COVID-19 Pandemic: The Social Responsibility of Athletes

By Andreas Themistocleous, APC Sports Consulting, Nicosia, Cyprus

I saw a very cool picture, about a week ago, on my social media feed from soccer star Neymar playing beach soccer with his friend on a private location by the sea in Brazil, telling the world how much fun it is to be back home and how his time is being usefully utilised during his social distancing, due to the Pandemic COVID-19.

But what is social distancing? People are dying, others are losing jobs, Europe is one big complete lockdown, especially in France where Neymar resides and plays. Not so cool I thought, after all, especially for the French people who idolise him.

We have repeatedly discussed how athletes are global icons and people weigh in on their lives, their actions and their opinions in an unprecedented manner, perhaps putting more trust and value in athletes than politicians themselves. There is a distinct association, which has been widely exploited commercially and has been the key success factor for the financial growth of all stakeholders in the sports industry. At any given time, let alone at a time of global crisis, athletes’ voices and attitudes matter and either add to or detract from the value of their brands.

Thus, Social Responsibility, at times such as the present, becomes an even greater necessity. It can be manifested in several ways, either as a product of personal initiative or as part of a wider campaign. It goes without saying that monetary returns should not be a top priority at this time for any athletes’ involvement in such activities.

I, personally, like what Ronaldo is doing on this subject. His private life is protected, he is in quarantine with his mother in Portugal and has pledged humanitarian aid in several shapes or forms, including utilisation of his hotels as accommodation for doctors who must isolate themselves from their families.
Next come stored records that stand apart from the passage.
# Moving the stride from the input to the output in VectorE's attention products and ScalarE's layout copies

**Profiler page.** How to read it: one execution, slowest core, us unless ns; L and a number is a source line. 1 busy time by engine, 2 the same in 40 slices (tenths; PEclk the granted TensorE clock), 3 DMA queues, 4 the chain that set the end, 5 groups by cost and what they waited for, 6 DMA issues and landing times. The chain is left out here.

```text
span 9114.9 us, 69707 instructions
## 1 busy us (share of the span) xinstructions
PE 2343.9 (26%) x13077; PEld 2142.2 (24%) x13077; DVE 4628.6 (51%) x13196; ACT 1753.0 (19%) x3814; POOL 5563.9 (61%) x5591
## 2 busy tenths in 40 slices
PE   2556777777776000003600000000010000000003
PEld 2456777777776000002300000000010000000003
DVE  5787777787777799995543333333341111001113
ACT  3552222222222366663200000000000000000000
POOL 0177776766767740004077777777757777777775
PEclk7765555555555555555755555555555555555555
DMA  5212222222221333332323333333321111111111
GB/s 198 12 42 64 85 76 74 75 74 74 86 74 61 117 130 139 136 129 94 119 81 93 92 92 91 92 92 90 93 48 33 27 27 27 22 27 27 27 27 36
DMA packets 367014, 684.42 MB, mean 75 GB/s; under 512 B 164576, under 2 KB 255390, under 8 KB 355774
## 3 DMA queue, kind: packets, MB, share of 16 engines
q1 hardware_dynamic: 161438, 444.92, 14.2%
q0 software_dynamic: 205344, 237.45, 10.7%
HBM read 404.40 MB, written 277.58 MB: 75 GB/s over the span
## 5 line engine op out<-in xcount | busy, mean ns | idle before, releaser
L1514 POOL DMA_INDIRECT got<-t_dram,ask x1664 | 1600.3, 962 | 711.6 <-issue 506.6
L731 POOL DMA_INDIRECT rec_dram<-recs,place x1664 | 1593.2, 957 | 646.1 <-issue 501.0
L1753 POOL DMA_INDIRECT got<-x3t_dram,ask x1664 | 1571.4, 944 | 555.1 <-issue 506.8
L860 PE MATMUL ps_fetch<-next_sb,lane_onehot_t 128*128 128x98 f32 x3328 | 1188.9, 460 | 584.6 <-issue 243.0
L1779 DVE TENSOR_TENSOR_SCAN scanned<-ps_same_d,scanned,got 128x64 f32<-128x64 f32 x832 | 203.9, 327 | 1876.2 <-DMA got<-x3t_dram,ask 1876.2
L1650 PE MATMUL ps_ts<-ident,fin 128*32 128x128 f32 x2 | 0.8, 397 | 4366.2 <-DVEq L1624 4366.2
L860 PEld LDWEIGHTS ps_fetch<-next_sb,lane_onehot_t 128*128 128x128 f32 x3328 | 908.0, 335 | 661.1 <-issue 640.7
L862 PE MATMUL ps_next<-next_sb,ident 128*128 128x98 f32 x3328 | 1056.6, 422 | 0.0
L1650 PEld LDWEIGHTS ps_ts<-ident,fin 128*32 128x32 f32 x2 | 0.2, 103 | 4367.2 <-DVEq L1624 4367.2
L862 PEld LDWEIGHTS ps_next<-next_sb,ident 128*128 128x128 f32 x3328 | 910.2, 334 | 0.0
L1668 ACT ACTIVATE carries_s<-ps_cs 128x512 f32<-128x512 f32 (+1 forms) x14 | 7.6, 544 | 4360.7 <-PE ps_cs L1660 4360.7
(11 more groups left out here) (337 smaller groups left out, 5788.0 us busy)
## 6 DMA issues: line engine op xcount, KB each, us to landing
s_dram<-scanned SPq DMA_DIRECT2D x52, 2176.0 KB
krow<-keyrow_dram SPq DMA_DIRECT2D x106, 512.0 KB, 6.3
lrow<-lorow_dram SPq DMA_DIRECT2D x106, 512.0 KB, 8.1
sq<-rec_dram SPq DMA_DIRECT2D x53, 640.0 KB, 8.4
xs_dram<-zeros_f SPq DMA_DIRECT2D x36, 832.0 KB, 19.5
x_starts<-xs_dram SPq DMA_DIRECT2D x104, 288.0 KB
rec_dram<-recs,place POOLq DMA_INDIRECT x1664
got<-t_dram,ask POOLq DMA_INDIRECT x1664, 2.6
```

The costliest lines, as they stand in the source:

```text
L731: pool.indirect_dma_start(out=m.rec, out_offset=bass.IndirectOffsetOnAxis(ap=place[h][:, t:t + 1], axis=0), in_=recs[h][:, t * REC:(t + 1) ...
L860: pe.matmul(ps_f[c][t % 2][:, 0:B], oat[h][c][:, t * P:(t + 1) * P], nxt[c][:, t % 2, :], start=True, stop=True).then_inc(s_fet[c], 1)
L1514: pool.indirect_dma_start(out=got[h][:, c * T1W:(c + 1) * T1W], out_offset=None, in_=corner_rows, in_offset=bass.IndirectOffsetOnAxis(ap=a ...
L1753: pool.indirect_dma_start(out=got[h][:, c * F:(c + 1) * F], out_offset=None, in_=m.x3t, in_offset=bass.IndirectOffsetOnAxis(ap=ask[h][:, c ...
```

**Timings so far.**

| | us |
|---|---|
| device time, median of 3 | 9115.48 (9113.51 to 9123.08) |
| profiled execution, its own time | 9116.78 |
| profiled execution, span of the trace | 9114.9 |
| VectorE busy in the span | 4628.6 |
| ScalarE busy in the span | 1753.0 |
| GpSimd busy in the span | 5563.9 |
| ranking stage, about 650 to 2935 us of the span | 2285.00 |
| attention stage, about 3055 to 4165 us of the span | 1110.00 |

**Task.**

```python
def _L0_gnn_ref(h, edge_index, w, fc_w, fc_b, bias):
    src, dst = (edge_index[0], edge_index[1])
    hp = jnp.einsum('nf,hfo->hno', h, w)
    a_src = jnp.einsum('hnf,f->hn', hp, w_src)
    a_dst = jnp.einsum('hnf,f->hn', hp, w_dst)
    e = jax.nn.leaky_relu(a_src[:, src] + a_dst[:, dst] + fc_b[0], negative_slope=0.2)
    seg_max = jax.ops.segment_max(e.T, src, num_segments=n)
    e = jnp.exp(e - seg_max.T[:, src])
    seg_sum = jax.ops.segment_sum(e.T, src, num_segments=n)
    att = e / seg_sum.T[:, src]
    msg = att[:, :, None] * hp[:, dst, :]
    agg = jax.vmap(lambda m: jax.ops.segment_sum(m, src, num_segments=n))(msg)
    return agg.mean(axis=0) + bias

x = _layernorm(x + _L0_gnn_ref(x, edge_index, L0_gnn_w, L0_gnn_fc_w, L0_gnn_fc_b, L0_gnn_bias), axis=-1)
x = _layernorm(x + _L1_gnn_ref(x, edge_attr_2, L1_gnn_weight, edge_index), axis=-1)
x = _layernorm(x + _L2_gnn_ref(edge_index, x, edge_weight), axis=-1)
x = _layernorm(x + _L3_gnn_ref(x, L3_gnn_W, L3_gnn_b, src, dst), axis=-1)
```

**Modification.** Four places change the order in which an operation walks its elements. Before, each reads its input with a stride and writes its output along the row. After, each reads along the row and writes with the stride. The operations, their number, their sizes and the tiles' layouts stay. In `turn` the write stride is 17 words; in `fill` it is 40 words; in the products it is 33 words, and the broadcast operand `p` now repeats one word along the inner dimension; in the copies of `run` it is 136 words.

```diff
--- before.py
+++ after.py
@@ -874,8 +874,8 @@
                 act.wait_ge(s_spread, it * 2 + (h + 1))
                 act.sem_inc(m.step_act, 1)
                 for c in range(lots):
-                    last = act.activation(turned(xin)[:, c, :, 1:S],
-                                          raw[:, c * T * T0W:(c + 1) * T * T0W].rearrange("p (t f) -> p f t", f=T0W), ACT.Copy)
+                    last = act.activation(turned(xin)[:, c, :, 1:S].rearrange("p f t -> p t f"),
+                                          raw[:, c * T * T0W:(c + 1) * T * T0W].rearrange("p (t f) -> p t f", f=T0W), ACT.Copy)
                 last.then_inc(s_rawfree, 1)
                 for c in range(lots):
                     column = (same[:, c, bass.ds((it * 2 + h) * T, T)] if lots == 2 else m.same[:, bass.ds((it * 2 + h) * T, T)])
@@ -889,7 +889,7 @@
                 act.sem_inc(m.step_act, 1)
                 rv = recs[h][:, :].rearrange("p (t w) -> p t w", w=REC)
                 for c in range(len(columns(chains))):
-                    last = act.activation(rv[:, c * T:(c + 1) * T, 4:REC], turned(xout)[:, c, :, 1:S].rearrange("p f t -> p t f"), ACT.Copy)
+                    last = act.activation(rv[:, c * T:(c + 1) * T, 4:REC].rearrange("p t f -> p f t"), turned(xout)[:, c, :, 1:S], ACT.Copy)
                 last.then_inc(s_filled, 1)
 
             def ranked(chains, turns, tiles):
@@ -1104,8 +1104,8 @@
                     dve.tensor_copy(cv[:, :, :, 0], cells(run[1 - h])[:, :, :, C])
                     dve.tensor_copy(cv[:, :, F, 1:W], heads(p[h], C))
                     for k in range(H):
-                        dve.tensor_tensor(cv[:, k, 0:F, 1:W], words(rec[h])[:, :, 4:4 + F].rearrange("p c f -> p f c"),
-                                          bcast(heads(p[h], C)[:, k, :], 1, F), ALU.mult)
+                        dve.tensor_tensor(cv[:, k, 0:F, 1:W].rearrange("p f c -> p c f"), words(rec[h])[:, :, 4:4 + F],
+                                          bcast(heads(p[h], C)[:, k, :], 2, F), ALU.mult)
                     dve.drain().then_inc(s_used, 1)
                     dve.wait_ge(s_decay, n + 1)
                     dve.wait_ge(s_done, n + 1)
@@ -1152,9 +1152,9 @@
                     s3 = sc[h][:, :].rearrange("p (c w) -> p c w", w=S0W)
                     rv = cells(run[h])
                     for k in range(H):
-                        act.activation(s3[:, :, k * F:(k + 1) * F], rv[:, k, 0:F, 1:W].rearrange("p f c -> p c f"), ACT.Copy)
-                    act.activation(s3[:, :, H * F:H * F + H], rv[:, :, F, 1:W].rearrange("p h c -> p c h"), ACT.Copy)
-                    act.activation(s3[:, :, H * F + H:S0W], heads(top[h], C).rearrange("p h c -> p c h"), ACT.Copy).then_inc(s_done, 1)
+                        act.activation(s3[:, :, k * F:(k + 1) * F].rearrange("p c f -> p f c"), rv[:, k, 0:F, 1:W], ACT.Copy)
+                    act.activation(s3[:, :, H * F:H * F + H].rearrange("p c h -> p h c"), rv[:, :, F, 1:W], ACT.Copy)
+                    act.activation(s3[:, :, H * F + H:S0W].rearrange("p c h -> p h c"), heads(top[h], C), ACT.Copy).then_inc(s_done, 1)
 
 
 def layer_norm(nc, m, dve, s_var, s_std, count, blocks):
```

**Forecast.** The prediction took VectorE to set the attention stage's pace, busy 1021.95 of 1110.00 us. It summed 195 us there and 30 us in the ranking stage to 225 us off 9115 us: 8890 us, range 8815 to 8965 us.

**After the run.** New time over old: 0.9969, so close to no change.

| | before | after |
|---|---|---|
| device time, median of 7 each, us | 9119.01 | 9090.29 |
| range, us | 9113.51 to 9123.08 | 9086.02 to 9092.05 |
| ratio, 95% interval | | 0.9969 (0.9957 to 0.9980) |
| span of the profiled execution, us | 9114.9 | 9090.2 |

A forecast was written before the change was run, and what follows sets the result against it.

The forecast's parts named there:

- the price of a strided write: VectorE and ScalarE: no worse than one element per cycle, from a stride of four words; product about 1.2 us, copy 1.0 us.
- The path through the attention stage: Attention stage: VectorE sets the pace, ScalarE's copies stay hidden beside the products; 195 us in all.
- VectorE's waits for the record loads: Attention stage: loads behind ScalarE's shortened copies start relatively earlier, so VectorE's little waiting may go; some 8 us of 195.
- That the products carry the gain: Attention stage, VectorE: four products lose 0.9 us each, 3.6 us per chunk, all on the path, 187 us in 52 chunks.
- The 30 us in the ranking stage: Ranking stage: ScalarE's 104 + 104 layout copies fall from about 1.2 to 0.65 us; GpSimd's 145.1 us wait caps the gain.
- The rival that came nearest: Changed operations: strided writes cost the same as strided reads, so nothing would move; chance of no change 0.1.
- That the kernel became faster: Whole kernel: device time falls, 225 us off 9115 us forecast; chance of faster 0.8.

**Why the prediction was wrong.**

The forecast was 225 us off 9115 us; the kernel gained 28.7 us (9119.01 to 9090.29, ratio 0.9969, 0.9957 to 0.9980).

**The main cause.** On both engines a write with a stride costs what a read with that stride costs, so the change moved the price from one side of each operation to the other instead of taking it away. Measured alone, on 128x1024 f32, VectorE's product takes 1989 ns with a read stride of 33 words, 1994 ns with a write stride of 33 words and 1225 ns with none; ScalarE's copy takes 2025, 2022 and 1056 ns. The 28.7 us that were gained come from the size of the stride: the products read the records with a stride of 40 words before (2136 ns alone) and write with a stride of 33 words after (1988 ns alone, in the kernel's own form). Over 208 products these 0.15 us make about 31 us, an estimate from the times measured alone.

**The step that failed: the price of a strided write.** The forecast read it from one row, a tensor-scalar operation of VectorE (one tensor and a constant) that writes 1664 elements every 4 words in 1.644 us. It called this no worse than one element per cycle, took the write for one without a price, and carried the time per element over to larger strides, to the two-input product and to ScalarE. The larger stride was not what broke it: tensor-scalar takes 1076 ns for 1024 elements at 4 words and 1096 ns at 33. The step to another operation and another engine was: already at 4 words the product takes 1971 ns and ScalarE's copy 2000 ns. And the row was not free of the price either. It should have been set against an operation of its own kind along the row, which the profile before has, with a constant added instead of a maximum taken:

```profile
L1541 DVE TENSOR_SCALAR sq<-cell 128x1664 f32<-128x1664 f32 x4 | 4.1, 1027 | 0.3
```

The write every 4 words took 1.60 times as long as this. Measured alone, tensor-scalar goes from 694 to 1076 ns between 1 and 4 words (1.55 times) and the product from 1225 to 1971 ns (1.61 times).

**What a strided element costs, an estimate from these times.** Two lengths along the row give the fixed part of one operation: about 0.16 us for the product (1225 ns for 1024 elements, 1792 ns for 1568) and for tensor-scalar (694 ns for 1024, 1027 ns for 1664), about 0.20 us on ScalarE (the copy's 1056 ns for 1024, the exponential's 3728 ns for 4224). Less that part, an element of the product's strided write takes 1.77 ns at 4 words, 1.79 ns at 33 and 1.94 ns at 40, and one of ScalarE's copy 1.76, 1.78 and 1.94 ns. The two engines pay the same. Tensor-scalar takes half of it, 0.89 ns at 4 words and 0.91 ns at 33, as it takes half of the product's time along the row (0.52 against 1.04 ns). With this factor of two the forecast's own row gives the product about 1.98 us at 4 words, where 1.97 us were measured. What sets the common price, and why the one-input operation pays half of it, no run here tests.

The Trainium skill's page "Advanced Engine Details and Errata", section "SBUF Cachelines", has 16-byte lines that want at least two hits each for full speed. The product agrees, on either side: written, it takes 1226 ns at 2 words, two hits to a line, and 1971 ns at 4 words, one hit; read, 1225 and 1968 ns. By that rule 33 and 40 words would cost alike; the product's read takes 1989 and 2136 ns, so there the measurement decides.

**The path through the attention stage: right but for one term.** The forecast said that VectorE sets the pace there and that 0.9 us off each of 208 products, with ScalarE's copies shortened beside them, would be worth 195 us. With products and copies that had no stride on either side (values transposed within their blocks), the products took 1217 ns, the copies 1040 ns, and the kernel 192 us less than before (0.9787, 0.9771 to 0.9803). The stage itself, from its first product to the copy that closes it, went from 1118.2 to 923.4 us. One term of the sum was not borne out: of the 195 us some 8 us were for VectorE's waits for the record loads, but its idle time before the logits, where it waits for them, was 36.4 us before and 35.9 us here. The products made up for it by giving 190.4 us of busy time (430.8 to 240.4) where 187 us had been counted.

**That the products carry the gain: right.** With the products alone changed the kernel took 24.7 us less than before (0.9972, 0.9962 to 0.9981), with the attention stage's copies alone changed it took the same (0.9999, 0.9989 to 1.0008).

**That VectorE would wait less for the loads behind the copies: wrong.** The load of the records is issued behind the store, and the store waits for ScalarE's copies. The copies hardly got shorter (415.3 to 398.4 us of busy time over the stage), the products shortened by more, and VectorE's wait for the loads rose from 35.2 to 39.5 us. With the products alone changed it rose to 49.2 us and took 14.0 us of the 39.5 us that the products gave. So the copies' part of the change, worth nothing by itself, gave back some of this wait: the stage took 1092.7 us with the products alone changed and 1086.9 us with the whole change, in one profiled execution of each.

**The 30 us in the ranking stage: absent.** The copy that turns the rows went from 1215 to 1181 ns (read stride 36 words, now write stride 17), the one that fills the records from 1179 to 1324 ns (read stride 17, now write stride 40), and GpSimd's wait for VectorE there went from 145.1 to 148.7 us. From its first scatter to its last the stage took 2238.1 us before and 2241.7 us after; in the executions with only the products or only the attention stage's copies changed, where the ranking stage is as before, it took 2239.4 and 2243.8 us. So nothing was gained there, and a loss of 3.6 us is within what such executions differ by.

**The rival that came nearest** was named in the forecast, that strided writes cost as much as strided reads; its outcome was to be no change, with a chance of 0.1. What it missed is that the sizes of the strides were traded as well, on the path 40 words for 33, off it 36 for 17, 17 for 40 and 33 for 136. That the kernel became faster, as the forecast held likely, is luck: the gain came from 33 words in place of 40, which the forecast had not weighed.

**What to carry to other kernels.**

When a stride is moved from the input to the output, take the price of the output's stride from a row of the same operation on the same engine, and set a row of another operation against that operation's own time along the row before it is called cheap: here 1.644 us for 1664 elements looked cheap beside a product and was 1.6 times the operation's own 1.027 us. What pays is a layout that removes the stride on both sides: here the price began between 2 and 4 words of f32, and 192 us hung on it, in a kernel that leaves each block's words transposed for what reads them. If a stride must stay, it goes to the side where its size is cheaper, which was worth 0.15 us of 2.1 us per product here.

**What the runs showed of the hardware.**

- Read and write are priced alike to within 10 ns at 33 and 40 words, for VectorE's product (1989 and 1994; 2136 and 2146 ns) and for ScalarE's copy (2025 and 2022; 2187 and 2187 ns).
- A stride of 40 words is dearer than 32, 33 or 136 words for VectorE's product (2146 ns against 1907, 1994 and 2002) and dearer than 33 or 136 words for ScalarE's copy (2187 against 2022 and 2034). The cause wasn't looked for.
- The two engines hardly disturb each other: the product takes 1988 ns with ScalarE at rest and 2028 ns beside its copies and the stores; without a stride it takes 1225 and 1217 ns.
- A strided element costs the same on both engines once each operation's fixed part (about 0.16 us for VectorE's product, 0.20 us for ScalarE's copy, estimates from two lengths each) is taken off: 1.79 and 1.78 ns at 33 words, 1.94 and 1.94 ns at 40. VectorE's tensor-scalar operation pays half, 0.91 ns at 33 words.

I also like what NBA ‘stars’ are doing, offering personal money to cover lost wages of the employees at arenas around the USA.

I also admire Steph Curry, who enrolled in e-learning classes at the University of Southern California, making sure that he stays at home and making good use of the time he has away from his sporting duties. This is what you call leading by example. This is socially responsible behaviour that sets the example and shows the way.

If elite athletes have not already done so, there are several simple things that they can do to join the cause of social responsibility during the Pandemic.

For starters, the one most critical function of social responsibility is to practise what you preach. So athletes should follow the rules, respect governmental orders and decisions and exhibit their obedience in a way that eases compliance amongst the general public.

For example, the USA had in the first two weeks of exposure to the virus surpassed the amount of infected people that China experienced in the last three months. What better way  for athletes to voice their suggestion to the public to practise social isolation, by also doing it themselves?

Another great example is blood donation. People, most probably out of fear of catching the virus, have stayed away from medical facilities and the blood reserves have been driven down to a dangerous level. Why not find a way to donate blood or encourage others to do the same and help people that really need it?

Also, in this time of crisis, old people seem to be the vulnerable and are asked to stay inside their houses. How about organising a grocery service, especially dedicated to older people and the most vulnerable? Perhaps athletes can do this with the help of the local authorities and, of course, a donation towards the actual service would be truly appreciated.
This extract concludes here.